Moreover, in June 1895, an editorial appeared in the Cleveland Gazette that stated, “A class of colored people, the ‘New Negro,’ . . . have arisen since the War, with education, refinement, and money.” Thus, in reality, the African Americans had been “reconstructing” or transforming themselves into the New Negro ever since the first slaves landed in Virginia, as chronicled in Henry Louis Gates, Jr.’s, book. Moreover, Dr. Gates further explains that the New Negro” had been around for at least a generation before “Alain Locke’s appropriation of the name in 1925 for his literary movement.” Sadly, in the chapter “Looking for Love and Finding The New Negro,” Stewart does not even spend a page discussing the history of the New Negro, glossing over facts that are well developed in Dr. Gates’s book on the subject. In doing so, Stewart gives the impression that those who had explored the idea of the New Negro before Locke were insignificant, when, in fact, he had only regifted a transcendence of the Negro that had already occurred.
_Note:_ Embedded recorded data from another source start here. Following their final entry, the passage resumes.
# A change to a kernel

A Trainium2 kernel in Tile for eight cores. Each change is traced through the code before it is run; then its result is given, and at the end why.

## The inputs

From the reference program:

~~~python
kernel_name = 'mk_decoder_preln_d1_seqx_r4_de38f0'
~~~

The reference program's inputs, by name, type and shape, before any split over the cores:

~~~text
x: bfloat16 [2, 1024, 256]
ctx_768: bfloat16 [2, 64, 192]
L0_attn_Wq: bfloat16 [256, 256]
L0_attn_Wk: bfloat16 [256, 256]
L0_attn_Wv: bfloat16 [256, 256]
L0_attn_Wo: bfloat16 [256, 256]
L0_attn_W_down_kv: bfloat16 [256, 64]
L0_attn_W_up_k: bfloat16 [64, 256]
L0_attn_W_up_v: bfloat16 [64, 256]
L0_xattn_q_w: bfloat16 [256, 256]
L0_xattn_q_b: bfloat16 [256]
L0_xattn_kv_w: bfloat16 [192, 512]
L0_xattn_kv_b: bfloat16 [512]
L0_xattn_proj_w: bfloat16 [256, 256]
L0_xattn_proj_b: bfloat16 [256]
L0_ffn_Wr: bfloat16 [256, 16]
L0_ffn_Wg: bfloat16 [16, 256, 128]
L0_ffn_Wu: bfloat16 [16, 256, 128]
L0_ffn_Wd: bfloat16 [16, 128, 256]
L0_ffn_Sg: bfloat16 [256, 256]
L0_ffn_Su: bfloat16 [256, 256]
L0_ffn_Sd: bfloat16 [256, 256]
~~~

Furthermore, the author spends a fair amount of time delving into the personal relationships of Alain Locke. Although they were interesting, I believe some of the details presented are more speculative than fact. For example, on page 442 of The New Negro, Stewart states that Hughes got tired of “Locke talking, always talking,” and as he recalled some sixteen years later in his autobiography, The Big Sea, “began to wonder if there were no back alleys in Venice and nor people and no slums.” Because I had read The Big Sea, I became curious about what Hughes said about his relationship with Locke. So I picked up a copy of the book and reread what Langston Hughes said about the man. On page 189 of The Big Sea, Hughes continues the previously quoted sentence by adding, “. . . no back alleys in Venice and nor people and no slums and nothing that looked like the districts down by the markets in Woodland Avenue in Cleveland, where the American Italians lived.” The famous poet mentions he is tired of visiting the museums and wanted to see other sites, but there is no mention on that page or in the book that he is tired of Locke talking. Thus, Steward seems to be speculating, as least some, to what Langton said in The Big Sea. Moreover, Langton Hughes’s description of Locke in The Big Sea is so bland it is hard to believe Hughes was every attracted to Locke, which contradicts Stewart’s assertion in The New Negro.
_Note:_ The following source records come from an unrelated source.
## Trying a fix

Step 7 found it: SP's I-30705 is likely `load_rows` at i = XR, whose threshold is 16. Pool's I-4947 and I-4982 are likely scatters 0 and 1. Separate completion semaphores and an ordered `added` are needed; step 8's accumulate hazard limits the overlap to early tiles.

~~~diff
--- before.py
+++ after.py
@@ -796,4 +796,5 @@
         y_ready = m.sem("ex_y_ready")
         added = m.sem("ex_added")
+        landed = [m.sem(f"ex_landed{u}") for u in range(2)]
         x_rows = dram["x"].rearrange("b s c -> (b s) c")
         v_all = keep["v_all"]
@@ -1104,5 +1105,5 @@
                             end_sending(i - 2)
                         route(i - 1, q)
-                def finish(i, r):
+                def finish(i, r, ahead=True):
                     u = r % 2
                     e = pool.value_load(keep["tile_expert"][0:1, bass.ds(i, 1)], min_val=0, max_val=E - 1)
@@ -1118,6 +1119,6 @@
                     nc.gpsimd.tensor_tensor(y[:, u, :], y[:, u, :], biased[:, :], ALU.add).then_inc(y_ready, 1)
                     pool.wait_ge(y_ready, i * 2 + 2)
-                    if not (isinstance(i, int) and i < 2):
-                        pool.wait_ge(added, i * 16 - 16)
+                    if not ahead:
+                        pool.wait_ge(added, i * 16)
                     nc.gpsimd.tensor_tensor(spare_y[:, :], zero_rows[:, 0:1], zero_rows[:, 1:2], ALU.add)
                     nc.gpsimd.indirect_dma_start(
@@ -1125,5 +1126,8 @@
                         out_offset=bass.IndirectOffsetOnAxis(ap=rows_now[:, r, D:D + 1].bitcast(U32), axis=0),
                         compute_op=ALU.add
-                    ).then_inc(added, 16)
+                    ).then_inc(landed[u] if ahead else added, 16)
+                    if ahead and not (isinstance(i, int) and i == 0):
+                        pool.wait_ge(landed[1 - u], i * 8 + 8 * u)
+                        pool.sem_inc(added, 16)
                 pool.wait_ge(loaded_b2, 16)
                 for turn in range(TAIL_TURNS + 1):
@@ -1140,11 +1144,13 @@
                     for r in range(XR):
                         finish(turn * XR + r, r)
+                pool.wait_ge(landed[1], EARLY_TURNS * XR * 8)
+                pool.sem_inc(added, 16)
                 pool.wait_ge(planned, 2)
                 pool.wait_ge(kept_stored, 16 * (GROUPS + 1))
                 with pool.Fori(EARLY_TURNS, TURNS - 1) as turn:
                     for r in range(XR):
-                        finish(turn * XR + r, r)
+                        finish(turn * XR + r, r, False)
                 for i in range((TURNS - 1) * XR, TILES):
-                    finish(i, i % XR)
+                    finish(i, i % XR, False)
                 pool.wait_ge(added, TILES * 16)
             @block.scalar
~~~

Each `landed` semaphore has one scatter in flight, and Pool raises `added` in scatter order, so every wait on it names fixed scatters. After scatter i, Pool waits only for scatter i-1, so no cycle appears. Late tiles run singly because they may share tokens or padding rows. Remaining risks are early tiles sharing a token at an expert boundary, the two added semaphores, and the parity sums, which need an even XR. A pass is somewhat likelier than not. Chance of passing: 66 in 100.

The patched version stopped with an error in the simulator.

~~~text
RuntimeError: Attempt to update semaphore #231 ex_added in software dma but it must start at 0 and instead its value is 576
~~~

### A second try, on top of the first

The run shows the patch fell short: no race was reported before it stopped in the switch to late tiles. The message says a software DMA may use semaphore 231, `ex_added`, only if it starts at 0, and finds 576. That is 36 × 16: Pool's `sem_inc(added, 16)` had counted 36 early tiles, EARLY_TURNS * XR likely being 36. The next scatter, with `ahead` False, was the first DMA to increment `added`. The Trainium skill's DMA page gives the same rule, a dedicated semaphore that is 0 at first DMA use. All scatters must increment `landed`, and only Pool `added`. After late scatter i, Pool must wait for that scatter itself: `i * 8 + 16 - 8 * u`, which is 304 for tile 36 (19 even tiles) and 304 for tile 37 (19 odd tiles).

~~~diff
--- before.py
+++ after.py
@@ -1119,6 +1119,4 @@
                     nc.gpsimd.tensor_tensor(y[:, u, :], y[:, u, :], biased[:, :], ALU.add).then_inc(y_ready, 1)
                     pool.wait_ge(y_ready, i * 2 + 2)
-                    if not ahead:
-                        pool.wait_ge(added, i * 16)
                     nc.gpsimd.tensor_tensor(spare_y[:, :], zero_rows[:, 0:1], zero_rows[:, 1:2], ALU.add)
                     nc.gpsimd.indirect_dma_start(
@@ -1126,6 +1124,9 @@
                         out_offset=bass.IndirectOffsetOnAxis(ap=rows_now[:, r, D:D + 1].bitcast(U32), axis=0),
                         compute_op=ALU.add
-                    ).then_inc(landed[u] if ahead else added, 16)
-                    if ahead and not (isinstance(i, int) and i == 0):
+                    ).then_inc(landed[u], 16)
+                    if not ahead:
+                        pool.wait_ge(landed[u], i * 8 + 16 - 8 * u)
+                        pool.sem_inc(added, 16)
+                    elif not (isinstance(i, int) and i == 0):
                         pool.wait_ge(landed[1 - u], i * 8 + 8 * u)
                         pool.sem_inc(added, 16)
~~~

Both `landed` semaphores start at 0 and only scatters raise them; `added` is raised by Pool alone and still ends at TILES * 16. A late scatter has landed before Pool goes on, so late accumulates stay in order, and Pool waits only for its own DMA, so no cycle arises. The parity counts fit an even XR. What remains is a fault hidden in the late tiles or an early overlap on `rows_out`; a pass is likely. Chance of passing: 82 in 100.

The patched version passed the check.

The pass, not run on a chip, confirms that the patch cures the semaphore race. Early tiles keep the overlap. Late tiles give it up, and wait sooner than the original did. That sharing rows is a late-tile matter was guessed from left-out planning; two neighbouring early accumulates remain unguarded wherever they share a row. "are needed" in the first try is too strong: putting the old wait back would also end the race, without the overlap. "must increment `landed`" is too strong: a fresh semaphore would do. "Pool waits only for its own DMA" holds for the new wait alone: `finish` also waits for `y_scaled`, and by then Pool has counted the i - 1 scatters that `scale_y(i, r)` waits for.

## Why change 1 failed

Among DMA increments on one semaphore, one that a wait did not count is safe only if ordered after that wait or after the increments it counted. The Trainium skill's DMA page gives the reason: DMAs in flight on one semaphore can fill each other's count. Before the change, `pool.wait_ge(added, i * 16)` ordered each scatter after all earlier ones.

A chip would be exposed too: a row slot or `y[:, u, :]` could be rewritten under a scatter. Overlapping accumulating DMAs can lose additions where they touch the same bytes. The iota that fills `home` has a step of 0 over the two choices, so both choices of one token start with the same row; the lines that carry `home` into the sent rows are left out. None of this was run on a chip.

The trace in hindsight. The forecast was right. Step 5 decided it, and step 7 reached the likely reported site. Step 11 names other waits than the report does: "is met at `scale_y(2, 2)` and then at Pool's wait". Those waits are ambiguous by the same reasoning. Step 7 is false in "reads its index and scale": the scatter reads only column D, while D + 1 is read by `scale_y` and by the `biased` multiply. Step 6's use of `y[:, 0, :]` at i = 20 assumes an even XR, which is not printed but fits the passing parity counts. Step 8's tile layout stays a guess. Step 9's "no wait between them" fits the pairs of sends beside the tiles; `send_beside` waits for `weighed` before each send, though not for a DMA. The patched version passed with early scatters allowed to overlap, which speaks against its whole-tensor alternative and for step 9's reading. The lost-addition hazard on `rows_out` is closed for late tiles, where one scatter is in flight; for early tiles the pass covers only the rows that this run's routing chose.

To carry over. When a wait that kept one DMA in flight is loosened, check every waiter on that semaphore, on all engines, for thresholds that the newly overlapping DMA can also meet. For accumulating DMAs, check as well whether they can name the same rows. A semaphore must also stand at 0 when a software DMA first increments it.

Alain Locke was a paragon of the New Negro that had been evolving over the centuries in America; he was the first African American Rhodes Scholar and earned a doctorate from Harvard University in philosophy. However, I think Jeffery Stewart tries to give Locke a badge he did not earn: the creator of the New Negro. Dr. Alain Locke certainly made the term popular in the 1920s with his anthology, The New Negro: An Interpretation. Yet, as Louis Henry Gates documents in his book, the idea of the New Negro had been around for quite some time before Locke’s publication. In 1675, Sir Isaac Newton said, “If I have seen further it is by standing upon the shoulders of giants.” It is Stewart’s failure to adequately acknowledge that Locke “stood on the shoulders of giants” that gives readers the false impression that the New Negro started with Alain Locke.